Primero fueron los ahorros que guardaba en casa y, después, todo lo que tenía en el banco. Se aprovechaba de la extraordinaria bondad de su suegra, que luchaba incansablemente para resurgir de esa profunda tristeza que trataba de atraparla y hurgaba allí donde más la pudiese lastimar para arrebatarle de ese modo toda su fuerza junto con las ganas de vivir y lidiar por lo que era suyo.
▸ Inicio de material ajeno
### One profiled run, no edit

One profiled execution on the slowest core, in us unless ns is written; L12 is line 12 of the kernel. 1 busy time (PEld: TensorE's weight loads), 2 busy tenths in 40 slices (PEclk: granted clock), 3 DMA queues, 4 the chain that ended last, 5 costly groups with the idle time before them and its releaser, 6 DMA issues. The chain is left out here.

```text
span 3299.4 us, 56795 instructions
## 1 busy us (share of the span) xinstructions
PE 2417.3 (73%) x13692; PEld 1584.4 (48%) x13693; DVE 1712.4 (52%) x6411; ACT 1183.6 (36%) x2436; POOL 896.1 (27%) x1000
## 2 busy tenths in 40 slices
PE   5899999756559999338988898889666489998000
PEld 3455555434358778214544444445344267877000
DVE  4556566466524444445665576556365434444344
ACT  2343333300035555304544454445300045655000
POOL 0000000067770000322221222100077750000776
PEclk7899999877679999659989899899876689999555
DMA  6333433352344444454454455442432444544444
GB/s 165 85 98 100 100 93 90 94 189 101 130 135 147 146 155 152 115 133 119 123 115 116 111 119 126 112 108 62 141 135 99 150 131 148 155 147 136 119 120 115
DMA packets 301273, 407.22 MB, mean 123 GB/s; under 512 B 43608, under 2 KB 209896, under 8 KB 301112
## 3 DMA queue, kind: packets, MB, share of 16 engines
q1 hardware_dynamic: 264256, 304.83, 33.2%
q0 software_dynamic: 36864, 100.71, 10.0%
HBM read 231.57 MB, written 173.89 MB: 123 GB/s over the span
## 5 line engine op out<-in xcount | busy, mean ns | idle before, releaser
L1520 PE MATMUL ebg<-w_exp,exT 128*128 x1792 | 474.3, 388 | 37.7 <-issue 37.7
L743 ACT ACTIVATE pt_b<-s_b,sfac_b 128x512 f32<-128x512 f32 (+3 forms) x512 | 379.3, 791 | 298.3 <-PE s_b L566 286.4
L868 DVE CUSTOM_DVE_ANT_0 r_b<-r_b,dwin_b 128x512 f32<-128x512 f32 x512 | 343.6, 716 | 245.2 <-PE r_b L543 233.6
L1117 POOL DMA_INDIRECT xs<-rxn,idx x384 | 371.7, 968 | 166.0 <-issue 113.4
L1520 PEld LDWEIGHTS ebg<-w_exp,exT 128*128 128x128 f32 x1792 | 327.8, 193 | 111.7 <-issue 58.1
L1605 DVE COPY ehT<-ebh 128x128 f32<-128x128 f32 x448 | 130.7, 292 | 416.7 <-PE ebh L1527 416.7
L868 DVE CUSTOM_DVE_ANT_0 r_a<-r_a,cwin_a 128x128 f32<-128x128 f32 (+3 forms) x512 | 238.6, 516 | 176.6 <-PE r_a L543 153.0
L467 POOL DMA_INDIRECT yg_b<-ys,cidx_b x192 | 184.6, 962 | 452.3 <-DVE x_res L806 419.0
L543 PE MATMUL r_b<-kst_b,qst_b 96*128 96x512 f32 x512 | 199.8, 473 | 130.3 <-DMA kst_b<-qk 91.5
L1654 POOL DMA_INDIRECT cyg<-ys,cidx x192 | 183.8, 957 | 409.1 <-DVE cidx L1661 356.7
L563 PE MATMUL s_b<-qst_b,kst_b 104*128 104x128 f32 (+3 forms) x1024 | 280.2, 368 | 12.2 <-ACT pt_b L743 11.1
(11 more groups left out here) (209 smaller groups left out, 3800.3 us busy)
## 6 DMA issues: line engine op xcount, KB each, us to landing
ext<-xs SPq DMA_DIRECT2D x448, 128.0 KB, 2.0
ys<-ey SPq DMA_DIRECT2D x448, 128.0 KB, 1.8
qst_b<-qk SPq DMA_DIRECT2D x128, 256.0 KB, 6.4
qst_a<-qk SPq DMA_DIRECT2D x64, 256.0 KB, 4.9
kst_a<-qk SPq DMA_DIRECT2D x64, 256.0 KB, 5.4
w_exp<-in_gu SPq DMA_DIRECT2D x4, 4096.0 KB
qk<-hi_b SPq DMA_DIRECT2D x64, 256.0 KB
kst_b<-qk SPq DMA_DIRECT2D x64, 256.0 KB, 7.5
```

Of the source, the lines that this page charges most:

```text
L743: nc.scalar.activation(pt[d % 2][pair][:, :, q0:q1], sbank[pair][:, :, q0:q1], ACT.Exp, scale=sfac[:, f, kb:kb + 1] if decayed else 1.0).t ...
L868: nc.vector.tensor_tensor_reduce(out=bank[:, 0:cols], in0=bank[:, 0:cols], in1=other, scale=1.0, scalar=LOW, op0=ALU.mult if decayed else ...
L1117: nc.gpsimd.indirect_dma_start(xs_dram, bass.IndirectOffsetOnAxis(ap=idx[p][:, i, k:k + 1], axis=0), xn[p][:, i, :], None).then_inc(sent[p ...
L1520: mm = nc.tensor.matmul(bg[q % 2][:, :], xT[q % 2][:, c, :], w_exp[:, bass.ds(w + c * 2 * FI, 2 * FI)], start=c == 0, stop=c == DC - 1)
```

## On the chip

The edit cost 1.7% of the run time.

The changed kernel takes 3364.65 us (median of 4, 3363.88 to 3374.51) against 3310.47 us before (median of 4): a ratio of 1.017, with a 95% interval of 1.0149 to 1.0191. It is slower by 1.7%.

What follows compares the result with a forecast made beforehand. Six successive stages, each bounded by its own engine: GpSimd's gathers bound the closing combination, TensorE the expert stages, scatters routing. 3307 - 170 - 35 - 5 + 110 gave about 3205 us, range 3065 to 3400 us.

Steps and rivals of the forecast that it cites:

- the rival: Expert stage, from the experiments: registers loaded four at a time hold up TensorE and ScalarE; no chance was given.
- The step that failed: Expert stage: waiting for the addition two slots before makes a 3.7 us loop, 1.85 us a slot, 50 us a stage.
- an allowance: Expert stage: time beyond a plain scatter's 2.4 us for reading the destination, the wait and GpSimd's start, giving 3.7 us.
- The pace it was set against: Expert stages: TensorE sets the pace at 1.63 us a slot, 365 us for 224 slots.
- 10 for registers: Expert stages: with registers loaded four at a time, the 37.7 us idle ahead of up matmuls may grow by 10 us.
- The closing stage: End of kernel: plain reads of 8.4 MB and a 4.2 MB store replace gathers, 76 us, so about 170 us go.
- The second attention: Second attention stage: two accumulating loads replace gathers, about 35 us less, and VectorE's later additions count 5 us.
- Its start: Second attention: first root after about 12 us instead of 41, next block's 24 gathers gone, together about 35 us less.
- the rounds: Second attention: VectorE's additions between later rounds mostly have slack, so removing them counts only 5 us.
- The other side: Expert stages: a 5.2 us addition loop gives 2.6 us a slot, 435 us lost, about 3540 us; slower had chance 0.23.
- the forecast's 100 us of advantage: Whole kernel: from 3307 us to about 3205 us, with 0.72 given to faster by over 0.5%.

Un día le llevó un sobre con unos documentos que aseguraba que debía firmar urgentemente si quería salvar lo poco que le quedaba. Rosita tuvo la gran suerte de estar enferma y le pidió que se lo dejara sobre la mesa, que en cuanto pudiera levantarse lo firmaría todo, igual que había hecho otras muchas veces. La pedorra le explicó que se trataba de papeleo farragoso que no hacía falta que leyera, simplemente tenía que firmarlo en cada uno de los apartados que habían sido marcados con una cruz y, una vez estampada su rúbrica, lo podía volver a depositar en el mismo sobre que ella misma pasaría a recoger esa semana.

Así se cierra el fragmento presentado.